If we cast a pointer to a string into this type, it allows us to view the first eight bytes via the array is->skey. If the same eight bytes are referenced via is->ikey, they will be interpreted as a single value of type uint64_t.

By taking the first eight characters of the string, and treating it as a 64-bit unsigned integer value, we can take a value and produce a hash of (roughly) the string’s contents.

When we “fit” it into the table size using the mod operator, since the table size is relatively small compared to the space of values for the large integer, most of the bits will not be included in the hash value. For small hash table sizes – less than 65,000 or so – only the first two bytes of the string will actually contribute to the hash value.

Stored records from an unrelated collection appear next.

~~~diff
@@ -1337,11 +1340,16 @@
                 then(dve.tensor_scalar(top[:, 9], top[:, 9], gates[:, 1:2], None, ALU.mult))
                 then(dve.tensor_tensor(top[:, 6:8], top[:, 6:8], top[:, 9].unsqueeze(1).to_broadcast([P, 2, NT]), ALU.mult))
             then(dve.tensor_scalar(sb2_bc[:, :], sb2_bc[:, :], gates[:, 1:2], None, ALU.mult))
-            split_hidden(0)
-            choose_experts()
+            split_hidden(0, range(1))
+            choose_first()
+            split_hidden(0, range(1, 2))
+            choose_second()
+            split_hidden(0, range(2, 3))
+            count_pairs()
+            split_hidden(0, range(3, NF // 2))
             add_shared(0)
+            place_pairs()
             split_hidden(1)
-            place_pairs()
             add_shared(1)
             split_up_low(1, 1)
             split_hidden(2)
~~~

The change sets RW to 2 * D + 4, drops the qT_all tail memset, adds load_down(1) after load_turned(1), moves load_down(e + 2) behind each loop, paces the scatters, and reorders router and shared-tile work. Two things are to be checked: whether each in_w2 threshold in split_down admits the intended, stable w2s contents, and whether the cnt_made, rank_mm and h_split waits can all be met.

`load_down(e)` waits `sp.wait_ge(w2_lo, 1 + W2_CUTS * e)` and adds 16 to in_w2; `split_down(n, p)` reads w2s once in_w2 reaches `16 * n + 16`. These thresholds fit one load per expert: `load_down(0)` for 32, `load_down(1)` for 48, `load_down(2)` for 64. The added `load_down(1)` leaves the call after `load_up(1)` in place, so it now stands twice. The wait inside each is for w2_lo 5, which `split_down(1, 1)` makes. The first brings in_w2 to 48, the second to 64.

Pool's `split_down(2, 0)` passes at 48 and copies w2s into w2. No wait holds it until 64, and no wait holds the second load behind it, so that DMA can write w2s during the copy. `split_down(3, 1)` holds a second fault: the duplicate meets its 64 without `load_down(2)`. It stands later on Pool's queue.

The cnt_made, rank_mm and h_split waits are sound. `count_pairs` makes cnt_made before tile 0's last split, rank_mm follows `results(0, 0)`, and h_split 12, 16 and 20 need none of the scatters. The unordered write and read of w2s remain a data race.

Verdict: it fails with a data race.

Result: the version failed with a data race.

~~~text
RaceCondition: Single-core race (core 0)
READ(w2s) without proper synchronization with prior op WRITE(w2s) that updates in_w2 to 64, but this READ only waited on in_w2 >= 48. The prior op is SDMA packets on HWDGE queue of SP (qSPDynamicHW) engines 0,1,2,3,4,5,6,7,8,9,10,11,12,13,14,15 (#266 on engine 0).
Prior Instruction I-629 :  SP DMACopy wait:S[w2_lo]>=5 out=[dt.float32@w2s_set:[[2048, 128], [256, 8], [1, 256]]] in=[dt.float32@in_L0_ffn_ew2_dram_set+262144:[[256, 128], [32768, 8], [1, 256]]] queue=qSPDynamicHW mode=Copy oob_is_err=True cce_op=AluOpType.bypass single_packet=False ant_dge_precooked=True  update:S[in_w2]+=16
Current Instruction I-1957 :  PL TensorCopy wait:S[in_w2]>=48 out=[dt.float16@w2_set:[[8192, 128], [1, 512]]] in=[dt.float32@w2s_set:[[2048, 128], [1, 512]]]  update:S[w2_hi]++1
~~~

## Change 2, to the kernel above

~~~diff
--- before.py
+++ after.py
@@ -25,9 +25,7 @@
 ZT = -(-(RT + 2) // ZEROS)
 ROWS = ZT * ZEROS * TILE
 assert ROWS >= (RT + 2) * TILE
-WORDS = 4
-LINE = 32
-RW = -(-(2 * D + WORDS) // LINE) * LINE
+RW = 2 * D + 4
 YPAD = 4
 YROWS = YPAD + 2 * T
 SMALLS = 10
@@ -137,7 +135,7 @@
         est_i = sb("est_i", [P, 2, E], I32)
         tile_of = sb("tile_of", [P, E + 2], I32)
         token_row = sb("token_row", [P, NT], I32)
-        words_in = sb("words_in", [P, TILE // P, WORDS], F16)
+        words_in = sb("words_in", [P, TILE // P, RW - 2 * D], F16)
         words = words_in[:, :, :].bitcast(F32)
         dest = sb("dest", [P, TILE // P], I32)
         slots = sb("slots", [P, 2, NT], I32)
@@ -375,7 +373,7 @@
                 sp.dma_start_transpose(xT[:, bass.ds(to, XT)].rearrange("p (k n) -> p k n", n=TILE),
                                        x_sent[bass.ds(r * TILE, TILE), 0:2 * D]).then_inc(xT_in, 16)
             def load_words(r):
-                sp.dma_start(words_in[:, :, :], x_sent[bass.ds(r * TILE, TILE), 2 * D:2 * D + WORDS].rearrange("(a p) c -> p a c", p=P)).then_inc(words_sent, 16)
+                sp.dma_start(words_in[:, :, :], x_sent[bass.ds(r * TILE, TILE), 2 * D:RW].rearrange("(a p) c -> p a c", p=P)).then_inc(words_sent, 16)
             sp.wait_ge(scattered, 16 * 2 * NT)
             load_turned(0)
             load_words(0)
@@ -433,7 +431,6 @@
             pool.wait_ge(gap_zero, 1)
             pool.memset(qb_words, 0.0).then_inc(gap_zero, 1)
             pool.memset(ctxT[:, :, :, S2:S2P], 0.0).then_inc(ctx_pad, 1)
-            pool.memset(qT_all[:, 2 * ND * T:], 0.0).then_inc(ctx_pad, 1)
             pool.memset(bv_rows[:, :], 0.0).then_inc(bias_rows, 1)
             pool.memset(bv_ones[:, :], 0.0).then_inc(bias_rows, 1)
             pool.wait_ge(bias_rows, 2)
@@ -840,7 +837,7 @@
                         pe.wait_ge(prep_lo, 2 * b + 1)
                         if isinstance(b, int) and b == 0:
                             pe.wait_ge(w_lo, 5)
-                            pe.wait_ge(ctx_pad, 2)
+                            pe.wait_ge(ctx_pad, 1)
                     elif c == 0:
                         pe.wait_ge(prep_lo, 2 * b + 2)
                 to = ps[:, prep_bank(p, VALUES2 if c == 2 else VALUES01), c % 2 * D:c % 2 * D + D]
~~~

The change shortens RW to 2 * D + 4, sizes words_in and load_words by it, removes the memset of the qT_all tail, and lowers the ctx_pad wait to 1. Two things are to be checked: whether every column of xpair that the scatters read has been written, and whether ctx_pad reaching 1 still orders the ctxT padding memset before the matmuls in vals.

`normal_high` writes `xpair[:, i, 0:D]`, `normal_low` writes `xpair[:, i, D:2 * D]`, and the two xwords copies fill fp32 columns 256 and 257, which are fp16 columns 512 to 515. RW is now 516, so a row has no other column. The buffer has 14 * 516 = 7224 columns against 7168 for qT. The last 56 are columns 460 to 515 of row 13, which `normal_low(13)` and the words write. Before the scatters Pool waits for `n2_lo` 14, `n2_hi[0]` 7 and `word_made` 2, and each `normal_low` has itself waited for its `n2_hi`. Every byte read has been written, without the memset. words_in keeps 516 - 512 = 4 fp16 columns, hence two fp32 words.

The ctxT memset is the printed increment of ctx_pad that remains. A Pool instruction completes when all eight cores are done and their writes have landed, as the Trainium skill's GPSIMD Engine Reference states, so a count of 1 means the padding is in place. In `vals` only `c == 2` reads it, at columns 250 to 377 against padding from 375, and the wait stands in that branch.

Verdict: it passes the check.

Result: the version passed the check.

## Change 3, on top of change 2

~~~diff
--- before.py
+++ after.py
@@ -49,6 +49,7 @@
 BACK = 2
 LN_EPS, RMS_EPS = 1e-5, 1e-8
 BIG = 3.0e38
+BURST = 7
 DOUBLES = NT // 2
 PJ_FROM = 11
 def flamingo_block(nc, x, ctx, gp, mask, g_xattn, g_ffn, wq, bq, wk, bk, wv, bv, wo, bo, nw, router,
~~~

Also, any characters beyond the 8th character will be completely ignored, regardless of the hash table size.

More problematic is the question of what happens with short strings (less than 8 characters); the first few bytes have defined values, but the bytes after that are filled with zeroes, and the order of the bytes is such that the zero bytes contribute to the hash.

In summary, this is not a great way to do hashing.

(For more on unions, structs, endianness, and all sorts of other bit-reinterpretation evils, check out COMP1521.)

If there is any remaining time, use it to finish any questions you did not cover in previous weeks.